- [WHAT TO WORK ON]:
Below are lines of data; give the number of them that contain "granted", and only that.

::::::

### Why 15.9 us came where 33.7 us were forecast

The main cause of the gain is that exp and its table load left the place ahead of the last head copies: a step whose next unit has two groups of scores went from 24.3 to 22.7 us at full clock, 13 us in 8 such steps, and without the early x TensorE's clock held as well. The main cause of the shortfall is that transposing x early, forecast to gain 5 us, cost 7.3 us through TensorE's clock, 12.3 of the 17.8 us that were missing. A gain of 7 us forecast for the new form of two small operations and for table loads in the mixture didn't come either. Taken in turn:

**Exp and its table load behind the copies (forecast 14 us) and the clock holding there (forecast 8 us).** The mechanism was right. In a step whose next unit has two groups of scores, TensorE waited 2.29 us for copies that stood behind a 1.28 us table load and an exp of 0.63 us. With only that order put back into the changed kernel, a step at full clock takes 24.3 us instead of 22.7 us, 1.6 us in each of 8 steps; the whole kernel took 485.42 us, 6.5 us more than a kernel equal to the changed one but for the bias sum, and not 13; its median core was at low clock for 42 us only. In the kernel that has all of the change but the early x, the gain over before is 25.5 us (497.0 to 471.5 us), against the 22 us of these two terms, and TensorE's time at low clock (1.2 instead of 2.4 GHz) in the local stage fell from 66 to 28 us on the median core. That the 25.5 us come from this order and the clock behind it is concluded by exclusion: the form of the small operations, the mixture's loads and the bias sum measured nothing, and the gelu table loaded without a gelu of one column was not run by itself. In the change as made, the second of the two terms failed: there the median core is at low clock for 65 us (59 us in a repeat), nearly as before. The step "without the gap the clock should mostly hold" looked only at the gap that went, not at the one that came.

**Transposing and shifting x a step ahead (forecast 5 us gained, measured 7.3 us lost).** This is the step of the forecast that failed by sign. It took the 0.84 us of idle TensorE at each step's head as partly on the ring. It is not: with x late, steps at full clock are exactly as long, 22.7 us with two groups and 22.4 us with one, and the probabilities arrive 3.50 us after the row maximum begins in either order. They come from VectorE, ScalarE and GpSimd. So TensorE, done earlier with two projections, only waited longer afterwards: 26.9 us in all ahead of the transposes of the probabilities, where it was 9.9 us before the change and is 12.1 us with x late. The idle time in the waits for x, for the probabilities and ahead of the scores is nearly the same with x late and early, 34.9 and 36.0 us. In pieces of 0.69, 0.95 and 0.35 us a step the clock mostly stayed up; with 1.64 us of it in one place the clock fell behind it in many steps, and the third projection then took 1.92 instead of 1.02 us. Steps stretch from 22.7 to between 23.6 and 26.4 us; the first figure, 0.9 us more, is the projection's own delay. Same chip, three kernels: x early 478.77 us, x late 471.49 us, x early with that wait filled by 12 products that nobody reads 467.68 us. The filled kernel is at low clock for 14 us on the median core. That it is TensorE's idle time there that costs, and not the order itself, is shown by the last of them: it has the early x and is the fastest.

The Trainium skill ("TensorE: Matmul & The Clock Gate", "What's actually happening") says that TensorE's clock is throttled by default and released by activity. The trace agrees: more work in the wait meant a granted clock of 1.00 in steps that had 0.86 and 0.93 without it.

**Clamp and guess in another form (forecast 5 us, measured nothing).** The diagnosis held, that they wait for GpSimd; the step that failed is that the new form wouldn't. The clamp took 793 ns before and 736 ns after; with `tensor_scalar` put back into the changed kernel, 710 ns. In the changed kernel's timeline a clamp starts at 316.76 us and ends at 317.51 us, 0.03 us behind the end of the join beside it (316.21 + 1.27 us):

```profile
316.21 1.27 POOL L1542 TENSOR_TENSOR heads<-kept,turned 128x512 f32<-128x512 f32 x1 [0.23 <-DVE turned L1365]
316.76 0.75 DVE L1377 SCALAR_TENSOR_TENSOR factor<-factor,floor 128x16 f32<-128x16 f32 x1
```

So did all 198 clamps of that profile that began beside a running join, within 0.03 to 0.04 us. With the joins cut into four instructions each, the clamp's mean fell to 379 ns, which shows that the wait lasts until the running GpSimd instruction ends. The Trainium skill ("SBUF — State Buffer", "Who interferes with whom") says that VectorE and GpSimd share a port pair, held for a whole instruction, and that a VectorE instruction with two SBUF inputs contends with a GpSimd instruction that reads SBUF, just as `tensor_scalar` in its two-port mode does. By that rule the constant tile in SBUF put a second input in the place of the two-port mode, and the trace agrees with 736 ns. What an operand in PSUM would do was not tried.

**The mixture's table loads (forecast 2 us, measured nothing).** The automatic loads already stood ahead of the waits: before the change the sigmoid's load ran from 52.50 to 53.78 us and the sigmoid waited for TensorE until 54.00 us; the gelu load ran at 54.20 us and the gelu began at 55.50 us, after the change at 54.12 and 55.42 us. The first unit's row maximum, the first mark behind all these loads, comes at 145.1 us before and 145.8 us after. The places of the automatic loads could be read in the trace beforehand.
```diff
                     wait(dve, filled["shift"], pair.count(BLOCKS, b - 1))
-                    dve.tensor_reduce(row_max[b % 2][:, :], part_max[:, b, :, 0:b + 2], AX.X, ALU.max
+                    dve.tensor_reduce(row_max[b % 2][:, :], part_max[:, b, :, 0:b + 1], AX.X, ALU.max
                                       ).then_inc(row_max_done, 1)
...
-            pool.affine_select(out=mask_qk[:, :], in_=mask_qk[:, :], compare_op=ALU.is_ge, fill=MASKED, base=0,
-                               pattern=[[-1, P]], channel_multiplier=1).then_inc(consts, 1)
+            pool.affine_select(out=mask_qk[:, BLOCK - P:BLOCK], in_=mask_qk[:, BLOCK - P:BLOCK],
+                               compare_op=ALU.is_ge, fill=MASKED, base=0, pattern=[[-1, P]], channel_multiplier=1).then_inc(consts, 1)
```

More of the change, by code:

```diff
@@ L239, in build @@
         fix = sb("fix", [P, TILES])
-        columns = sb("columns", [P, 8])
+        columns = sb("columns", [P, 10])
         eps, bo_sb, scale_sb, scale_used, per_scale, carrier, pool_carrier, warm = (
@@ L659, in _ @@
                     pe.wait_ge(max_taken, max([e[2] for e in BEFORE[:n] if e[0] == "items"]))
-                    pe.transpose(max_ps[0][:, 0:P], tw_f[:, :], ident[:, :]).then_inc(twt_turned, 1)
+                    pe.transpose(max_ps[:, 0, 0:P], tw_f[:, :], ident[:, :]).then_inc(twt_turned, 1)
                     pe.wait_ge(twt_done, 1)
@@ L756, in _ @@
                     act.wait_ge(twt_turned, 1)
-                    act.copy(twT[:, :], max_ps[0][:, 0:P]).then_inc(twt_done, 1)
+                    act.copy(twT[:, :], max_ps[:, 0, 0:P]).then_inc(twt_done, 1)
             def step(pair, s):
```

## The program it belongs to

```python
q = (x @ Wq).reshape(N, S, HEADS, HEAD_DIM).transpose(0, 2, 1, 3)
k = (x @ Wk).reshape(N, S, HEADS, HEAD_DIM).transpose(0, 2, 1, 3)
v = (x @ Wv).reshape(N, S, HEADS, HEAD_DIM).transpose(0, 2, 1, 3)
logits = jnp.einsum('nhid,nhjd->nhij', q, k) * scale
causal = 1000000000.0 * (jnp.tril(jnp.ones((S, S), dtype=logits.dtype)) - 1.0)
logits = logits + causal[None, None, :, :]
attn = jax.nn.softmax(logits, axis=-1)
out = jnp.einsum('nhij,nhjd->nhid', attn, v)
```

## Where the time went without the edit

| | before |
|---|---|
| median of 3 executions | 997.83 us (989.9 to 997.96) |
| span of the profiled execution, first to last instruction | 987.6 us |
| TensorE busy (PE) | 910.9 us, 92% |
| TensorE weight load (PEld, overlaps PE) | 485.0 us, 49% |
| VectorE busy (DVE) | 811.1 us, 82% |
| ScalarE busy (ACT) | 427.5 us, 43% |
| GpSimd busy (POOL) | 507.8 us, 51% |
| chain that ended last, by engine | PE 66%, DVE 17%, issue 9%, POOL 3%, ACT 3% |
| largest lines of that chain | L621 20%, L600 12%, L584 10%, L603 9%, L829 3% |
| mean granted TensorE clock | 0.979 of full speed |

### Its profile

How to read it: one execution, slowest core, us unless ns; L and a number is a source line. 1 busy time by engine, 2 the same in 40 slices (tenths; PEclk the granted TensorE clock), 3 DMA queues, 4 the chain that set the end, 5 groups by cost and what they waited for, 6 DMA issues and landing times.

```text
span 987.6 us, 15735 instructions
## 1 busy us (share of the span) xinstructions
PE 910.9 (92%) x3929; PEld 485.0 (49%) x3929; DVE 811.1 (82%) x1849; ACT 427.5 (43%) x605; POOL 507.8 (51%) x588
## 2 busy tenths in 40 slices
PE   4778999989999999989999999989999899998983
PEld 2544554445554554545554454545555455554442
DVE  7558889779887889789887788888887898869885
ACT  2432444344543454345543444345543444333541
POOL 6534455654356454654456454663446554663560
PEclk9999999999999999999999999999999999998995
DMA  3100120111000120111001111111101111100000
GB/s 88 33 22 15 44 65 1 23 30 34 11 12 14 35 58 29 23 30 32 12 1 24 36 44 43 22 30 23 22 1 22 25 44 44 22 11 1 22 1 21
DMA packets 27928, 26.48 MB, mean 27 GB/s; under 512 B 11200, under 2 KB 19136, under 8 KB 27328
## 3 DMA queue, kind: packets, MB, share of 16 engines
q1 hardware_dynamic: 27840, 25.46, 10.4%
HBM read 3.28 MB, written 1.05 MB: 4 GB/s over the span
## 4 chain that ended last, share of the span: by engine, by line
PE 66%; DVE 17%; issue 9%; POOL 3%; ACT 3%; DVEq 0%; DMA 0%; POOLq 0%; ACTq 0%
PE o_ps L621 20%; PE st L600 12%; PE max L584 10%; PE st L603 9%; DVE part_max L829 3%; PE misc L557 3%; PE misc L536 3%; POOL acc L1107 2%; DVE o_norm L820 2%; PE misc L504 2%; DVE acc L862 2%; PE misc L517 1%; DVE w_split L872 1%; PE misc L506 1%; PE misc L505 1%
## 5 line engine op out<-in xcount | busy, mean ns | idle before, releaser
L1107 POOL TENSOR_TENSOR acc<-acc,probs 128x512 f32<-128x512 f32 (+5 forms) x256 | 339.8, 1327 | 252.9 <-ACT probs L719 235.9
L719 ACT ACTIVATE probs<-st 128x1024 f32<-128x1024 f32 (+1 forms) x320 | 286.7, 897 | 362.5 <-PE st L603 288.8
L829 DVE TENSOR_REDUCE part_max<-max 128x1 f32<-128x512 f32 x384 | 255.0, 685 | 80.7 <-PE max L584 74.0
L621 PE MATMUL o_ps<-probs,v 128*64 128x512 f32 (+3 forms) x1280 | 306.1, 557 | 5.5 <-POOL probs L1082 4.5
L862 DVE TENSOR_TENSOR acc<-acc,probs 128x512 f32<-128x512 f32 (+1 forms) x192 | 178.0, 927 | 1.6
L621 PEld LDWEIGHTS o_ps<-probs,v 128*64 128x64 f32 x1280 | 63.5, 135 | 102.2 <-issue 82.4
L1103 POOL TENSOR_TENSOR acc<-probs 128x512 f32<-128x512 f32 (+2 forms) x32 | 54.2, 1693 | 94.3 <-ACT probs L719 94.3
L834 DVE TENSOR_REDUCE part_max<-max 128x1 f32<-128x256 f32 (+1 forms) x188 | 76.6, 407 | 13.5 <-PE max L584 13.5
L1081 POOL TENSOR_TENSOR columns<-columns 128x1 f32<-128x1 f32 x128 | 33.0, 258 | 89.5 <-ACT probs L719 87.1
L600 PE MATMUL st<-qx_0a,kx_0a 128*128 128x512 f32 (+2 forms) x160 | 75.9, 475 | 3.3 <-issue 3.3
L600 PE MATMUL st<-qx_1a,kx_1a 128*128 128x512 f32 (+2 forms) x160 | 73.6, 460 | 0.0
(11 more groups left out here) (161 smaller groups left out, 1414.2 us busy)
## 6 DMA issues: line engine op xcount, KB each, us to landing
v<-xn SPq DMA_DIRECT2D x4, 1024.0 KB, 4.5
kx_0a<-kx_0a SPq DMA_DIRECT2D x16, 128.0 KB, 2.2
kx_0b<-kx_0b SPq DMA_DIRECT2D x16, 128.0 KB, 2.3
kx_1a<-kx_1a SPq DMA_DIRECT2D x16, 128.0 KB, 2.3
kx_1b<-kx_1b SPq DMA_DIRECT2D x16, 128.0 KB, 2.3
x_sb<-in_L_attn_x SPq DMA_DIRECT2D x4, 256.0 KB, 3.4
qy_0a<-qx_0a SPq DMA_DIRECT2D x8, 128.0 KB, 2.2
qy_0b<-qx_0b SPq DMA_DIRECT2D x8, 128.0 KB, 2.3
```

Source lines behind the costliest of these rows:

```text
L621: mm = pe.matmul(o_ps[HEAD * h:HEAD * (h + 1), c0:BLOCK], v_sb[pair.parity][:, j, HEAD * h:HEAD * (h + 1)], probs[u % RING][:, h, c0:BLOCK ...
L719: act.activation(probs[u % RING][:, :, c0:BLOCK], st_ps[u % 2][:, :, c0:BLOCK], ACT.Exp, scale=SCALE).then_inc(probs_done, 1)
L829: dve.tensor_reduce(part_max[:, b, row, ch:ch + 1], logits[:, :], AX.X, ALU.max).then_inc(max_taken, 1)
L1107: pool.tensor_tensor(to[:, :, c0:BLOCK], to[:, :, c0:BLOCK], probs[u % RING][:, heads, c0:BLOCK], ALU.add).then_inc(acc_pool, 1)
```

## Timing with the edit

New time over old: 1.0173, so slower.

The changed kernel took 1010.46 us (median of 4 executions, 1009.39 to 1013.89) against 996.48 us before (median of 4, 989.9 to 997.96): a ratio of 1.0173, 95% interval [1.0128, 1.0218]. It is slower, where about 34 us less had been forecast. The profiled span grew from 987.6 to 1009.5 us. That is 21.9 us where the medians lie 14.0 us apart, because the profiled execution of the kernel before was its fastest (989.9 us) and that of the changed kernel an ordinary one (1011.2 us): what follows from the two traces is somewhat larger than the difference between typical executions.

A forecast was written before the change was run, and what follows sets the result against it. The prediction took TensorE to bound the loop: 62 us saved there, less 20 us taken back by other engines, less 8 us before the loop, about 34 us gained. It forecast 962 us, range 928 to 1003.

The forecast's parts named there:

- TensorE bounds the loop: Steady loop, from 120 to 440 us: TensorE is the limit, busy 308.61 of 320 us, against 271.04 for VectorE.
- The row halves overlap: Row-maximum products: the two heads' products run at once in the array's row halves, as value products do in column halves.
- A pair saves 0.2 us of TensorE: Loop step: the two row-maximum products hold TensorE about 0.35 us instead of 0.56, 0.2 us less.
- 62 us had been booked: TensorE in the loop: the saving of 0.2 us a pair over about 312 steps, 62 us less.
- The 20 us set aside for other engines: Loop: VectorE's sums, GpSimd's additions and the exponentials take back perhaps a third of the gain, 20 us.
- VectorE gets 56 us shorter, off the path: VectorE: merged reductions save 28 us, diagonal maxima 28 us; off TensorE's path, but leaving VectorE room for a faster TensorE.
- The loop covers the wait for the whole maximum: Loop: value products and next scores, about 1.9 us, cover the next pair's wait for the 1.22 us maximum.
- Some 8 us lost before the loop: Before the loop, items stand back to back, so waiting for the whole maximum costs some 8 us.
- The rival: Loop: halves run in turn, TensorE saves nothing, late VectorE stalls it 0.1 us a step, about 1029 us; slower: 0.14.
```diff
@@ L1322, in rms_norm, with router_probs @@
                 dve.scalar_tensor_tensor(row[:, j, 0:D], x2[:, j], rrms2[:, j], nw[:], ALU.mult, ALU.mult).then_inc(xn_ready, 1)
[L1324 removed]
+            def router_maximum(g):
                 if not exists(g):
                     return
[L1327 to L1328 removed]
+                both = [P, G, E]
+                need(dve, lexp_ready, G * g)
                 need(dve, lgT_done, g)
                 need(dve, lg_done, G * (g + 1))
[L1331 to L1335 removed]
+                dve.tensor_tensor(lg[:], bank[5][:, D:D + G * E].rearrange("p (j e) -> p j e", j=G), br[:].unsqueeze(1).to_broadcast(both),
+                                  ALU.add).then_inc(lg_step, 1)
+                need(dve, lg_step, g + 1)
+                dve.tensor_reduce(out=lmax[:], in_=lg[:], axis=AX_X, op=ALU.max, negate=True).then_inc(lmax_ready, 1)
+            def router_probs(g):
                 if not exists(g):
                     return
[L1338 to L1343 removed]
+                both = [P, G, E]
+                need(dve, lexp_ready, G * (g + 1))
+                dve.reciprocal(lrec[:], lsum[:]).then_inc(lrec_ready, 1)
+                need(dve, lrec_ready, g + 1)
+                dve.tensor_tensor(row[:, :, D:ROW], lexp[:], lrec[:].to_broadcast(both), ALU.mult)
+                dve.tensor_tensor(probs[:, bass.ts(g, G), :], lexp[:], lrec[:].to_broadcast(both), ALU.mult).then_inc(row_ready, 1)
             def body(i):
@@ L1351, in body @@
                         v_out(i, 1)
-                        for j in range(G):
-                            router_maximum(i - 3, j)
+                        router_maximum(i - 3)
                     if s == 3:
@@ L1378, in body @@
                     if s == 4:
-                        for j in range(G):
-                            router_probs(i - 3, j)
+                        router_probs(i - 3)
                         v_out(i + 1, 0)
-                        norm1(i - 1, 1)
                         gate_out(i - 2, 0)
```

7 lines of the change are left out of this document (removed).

::::::

- [TASK ANSWER]:
3